- _Provided information_
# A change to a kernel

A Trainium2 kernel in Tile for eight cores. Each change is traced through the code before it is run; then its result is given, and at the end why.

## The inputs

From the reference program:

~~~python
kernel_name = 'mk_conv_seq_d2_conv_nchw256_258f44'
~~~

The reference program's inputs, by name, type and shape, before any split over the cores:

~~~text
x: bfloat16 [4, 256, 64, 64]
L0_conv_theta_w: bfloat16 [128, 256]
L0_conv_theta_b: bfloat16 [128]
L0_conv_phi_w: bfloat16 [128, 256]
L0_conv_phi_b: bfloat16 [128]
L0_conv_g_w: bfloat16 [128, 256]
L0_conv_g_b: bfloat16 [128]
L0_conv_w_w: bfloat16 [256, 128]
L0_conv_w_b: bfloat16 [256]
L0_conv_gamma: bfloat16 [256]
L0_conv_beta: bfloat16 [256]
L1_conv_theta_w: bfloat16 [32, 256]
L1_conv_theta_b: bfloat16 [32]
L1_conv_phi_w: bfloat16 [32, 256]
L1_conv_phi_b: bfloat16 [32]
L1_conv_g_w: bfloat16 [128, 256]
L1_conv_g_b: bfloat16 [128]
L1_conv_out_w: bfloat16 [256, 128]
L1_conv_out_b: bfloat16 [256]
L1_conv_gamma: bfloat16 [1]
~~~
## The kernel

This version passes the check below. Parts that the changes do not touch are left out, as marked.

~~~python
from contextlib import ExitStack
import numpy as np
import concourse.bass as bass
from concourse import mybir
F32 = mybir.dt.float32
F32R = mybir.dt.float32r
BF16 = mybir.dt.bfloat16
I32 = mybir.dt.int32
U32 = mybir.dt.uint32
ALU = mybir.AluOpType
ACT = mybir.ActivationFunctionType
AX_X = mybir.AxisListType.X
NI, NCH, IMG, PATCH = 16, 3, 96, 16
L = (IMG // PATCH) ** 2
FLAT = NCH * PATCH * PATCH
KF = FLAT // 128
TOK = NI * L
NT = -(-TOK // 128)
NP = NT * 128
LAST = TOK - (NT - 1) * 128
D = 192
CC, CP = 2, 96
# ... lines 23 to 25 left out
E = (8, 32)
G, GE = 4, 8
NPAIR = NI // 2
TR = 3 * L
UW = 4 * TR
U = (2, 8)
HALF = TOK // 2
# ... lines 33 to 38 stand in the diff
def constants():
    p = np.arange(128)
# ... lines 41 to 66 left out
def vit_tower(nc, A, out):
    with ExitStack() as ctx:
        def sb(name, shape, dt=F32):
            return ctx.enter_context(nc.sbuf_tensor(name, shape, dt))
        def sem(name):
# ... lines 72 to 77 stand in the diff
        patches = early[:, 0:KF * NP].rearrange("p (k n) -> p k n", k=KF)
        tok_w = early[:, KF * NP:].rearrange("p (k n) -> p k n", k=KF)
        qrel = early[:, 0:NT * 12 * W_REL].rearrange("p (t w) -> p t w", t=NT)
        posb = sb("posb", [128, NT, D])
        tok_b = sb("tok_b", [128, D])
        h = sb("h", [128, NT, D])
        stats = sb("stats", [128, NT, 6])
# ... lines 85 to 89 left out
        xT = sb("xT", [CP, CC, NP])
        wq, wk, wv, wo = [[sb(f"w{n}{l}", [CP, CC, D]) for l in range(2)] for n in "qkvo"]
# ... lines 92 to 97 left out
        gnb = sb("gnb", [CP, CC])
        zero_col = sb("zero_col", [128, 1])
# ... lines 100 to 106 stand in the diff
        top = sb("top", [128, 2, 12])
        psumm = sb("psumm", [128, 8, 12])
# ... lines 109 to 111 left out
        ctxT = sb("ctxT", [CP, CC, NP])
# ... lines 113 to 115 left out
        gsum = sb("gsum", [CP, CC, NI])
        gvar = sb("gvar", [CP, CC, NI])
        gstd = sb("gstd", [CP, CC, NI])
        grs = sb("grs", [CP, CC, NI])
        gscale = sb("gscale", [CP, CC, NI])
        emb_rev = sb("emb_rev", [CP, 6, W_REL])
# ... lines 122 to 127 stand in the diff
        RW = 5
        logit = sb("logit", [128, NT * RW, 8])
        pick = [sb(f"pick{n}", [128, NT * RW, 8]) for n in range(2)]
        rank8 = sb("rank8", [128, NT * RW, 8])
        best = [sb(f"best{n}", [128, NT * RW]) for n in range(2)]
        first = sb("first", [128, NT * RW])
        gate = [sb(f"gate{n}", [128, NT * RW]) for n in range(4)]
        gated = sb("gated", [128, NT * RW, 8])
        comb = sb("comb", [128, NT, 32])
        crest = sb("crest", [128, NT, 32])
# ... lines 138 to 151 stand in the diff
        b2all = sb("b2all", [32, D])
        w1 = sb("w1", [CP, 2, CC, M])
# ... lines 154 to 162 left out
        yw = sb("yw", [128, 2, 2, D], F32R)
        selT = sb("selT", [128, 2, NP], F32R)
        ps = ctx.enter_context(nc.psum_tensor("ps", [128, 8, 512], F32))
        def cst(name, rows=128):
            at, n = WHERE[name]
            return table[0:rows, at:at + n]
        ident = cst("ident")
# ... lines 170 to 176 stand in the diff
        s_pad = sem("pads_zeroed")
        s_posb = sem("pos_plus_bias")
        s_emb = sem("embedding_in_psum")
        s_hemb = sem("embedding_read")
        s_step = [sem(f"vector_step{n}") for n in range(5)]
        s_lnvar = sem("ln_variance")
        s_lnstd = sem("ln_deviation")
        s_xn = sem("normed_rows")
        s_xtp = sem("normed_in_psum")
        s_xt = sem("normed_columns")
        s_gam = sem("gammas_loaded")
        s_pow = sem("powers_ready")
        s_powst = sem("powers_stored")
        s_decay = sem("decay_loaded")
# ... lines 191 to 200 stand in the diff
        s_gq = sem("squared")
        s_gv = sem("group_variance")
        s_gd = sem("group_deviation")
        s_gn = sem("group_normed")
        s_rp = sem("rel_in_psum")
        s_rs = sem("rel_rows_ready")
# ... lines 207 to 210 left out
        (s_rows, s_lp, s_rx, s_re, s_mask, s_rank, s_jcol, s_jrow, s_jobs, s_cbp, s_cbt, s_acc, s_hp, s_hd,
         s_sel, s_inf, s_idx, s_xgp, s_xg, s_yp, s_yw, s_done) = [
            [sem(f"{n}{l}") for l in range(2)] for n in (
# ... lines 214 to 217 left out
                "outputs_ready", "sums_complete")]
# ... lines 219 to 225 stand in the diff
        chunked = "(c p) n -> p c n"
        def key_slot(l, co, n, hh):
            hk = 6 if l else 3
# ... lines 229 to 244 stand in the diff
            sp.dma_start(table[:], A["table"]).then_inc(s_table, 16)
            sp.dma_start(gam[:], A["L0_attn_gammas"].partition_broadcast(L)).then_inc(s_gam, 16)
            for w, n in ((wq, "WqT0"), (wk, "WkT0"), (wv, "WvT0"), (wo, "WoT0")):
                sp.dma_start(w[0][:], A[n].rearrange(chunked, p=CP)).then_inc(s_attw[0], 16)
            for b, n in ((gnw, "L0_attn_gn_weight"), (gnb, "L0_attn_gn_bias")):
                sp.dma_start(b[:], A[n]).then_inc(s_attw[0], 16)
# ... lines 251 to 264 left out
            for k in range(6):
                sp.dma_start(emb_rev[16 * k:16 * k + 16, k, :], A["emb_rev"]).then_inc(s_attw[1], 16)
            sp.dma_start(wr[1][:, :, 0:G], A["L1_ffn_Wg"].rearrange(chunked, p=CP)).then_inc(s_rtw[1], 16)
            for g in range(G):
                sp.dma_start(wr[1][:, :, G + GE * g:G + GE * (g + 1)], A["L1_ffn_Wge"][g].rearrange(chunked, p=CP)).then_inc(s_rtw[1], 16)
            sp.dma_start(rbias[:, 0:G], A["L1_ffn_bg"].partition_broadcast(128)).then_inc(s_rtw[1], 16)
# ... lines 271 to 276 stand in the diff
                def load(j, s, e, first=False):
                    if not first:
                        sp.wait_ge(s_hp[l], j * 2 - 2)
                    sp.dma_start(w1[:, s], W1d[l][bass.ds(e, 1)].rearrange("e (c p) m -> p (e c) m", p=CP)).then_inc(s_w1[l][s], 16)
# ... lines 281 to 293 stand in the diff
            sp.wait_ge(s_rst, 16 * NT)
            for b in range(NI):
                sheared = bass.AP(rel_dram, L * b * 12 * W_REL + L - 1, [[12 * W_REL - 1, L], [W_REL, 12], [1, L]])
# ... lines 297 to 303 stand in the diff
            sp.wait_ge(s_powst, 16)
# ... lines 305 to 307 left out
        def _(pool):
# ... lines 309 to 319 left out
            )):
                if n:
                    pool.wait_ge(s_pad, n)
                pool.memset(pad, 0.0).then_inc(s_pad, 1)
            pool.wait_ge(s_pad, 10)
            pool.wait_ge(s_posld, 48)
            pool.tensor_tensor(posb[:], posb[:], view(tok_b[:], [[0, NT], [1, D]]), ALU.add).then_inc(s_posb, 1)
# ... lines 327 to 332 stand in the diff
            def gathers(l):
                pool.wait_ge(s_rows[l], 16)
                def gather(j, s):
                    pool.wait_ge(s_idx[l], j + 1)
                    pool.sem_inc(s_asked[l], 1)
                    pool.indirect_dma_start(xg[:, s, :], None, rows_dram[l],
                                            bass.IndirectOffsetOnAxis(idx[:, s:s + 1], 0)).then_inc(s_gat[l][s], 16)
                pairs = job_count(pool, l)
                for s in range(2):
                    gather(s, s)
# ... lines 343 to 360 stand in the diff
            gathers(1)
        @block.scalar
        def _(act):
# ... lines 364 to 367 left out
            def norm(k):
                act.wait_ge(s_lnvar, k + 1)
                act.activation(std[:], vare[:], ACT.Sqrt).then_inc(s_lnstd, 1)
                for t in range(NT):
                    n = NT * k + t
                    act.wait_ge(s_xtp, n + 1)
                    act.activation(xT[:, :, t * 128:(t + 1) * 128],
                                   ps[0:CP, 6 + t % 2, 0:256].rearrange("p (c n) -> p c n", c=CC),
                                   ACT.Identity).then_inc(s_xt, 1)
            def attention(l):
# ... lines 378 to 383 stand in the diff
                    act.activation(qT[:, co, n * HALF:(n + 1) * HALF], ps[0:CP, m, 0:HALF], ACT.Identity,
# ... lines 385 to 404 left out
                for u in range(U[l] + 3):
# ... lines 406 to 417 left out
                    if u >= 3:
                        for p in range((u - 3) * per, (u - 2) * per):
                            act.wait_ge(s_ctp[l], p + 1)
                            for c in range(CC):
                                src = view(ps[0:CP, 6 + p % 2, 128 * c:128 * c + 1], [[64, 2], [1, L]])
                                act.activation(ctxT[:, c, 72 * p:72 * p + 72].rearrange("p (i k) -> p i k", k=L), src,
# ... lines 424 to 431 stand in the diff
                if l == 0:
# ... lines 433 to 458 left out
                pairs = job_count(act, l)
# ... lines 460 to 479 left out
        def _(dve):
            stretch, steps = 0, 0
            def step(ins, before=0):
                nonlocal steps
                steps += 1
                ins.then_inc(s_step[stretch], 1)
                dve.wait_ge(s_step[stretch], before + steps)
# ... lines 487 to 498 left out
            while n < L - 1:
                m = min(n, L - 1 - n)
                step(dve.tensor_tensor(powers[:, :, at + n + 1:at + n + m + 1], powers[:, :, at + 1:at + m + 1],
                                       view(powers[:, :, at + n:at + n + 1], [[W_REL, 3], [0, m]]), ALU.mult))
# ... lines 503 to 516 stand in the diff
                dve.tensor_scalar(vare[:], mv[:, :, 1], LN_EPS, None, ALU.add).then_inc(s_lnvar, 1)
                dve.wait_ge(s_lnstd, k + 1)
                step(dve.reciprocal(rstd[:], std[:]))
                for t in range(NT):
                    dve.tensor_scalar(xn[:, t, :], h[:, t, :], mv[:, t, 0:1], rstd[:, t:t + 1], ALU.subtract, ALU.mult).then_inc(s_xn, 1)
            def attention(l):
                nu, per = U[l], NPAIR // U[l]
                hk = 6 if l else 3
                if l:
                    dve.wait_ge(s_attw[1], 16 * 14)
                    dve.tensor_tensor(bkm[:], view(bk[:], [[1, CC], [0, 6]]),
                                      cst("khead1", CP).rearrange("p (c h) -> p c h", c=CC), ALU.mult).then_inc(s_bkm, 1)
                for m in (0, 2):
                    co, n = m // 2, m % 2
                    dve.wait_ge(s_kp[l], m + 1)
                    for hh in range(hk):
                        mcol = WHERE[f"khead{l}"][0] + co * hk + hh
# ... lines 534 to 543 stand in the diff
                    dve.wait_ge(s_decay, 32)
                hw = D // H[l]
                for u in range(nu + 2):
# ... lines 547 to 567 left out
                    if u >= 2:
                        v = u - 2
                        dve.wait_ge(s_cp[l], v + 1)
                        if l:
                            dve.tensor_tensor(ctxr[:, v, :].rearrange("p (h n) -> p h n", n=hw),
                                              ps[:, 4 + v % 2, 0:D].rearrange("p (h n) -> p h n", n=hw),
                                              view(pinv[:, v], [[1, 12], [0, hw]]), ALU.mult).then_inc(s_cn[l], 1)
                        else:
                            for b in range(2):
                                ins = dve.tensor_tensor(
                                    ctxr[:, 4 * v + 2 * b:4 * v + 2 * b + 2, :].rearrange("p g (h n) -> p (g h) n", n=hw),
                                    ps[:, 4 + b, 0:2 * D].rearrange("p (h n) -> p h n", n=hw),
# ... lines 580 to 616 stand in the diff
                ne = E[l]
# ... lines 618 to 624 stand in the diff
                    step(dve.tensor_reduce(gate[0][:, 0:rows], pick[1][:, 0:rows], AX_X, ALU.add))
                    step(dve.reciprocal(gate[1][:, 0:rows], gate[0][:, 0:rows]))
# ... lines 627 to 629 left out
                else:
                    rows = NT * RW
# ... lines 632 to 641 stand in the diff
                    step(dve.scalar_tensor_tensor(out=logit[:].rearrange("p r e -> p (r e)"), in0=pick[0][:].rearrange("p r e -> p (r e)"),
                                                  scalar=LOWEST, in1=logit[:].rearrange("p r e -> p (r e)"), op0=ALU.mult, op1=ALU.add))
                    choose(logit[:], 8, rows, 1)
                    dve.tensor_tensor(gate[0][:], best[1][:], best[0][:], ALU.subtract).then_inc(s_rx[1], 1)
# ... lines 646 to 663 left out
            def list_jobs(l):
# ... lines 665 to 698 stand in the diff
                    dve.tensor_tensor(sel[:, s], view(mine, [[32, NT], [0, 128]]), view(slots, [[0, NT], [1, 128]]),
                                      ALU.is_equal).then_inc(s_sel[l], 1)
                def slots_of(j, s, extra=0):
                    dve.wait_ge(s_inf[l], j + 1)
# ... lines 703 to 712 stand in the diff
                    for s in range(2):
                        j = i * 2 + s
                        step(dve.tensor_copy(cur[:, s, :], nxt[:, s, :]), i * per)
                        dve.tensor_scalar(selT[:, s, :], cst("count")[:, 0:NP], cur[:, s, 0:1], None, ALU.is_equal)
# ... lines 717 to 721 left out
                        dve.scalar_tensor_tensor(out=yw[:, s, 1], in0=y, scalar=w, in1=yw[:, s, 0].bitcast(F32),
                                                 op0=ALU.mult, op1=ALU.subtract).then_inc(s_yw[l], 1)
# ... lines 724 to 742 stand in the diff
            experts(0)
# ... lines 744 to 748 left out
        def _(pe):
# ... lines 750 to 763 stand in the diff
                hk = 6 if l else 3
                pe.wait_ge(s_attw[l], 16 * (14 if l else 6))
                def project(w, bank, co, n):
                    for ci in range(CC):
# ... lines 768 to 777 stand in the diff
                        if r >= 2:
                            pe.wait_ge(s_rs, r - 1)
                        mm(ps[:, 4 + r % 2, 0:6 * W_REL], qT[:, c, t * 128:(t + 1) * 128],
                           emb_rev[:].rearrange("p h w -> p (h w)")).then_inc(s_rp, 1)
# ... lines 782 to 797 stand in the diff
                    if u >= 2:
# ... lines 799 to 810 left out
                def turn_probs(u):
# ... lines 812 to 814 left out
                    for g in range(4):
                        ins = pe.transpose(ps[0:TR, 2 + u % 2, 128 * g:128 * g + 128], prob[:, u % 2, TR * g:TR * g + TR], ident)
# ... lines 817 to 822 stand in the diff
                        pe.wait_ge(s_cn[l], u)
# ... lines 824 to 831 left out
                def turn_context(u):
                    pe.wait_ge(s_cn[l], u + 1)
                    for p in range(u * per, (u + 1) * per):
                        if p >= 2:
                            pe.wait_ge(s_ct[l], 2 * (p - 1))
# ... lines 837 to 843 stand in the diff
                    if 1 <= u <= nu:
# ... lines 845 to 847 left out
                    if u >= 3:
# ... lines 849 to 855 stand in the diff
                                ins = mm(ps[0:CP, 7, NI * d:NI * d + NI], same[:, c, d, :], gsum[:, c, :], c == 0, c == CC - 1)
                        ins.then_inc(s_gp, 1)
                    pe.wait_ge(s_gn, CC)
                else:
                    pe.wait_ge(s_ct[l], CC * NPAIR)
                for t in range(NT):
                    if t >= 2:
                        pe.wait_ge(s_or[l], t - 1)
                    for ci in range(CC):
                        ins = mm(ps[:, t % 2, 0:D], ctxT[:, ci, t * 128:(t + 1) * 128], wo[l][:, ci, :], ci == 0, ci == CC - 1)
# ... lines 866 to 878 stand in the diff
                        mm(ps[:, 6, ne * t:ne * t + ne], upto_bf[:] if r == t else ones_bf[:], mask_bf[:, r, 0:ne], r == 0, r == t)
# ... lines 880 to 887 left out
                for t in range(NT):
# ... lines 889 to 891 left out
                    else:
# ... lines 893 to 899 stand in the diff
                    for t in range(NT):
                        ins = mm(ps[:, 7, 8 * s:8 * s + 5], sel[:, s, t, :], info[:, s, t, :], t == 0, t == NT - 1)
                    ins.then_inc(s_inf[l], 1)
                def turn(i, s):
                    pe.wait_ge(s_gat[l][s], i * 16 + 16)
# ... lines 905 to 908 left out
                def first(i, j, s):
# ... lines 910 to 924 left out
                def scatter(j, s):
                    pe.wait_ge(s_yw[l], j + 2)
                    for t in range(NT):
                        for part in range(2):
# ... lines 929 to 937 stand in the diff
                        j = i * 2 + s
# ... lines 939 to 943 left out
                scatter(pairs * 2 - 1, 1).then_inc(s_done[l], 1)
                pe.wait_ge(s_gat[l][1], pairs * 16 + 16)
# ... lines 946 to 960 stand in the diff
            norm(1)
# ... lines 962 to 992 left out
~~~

- _Exercise goal_
Reproduce the records above line by line, without any change, up to and including the line that holds "UW = 4 * TR".

- _Result for this task_
# A change to a kernel

A Trainium2 kernel in Tile for eight cores. Each change is traced through the code before it is run; then its result is given, and at the end why.

## The inputs

From the reference program:

~~~python
kernel_name = 'mk_conv_seq_d2_conv_nchw256_258f44'
~~~

The reference program's inputs, by name, type and shape, before any split over the cores:

~~~text
x: bfloat16 [4, 256, 64, 64]
L0_conv_theta_w: bfloat16 [128, 256]
L0_conv_theta_b: bfloat16 [128]
L0_conv_phi_w: bfloat16 [128, 256]
L0_conv_phi_b: bfloat16 [128]
L0_conv_g_w: bfloat16 [128, 256]
L0_conv_g_b: bfloat16 [128]
L0_conv_w_w: bfloat16 [256, 128]
L0_conv_w_b: bfloat16 [256]
L0_conv_gamma: bfloat16 [256]
L0_conv_beta: bfloat16 [256]
L1_conv_theta_w: bfloat16 [32, 256]
L1_conv_theta_b: bfloat16 [32]
L1_conv_phi_w: bfloat16 [32, 256]
L1_conv_phi_b: bfloat16 [32]
L1_conv_g_w: bfloat16 [128, 256]
L1_conv_g_b: bfloat16 [128]
L1_conv_out_w: bfloat16 [256, 128]
L1_conv_out_b: bfloat16 [256]
L1_conv_gamma: bfloat16 [1]
~~~
## The kernel

This version passes the check below. Parts that the changes do not touch are left out, as marked.

~~~python
from contextlib import ExitStack
import numpy as np
import concourse.bass as bass
from concourse import mybir
F32 = mybir.dt.float32
F32R = mybir.dt.float32r
BF16 = mybir.dt.bfloat16
I32 = mybir.dt.int32
U32 = mybir.dt.uint32
ALU = mybir.AluOpType
ACT = mybir.ActivationFunctionType
AX_X = mybir.AxisListType.X
NI, NCH, IMG, PATCH = 16, 3, 96, 16
L = (IMG // PATCH) ** 2
FLAT = NCH * PATCH * PATCH
KF = FLAT // 128
TOK = NI * L
NT = -(-TOK // 128)
NP = NT * 128
LAST = TOK - (NT - 1) * 128
D = 192
CC, CP = 2, 96
# ... lines 23 to 25 left out
E = (8, 32)
G, GE = 4, 8
NPAIR = NI // 2
TR = 3 * L
UW = 4 * TR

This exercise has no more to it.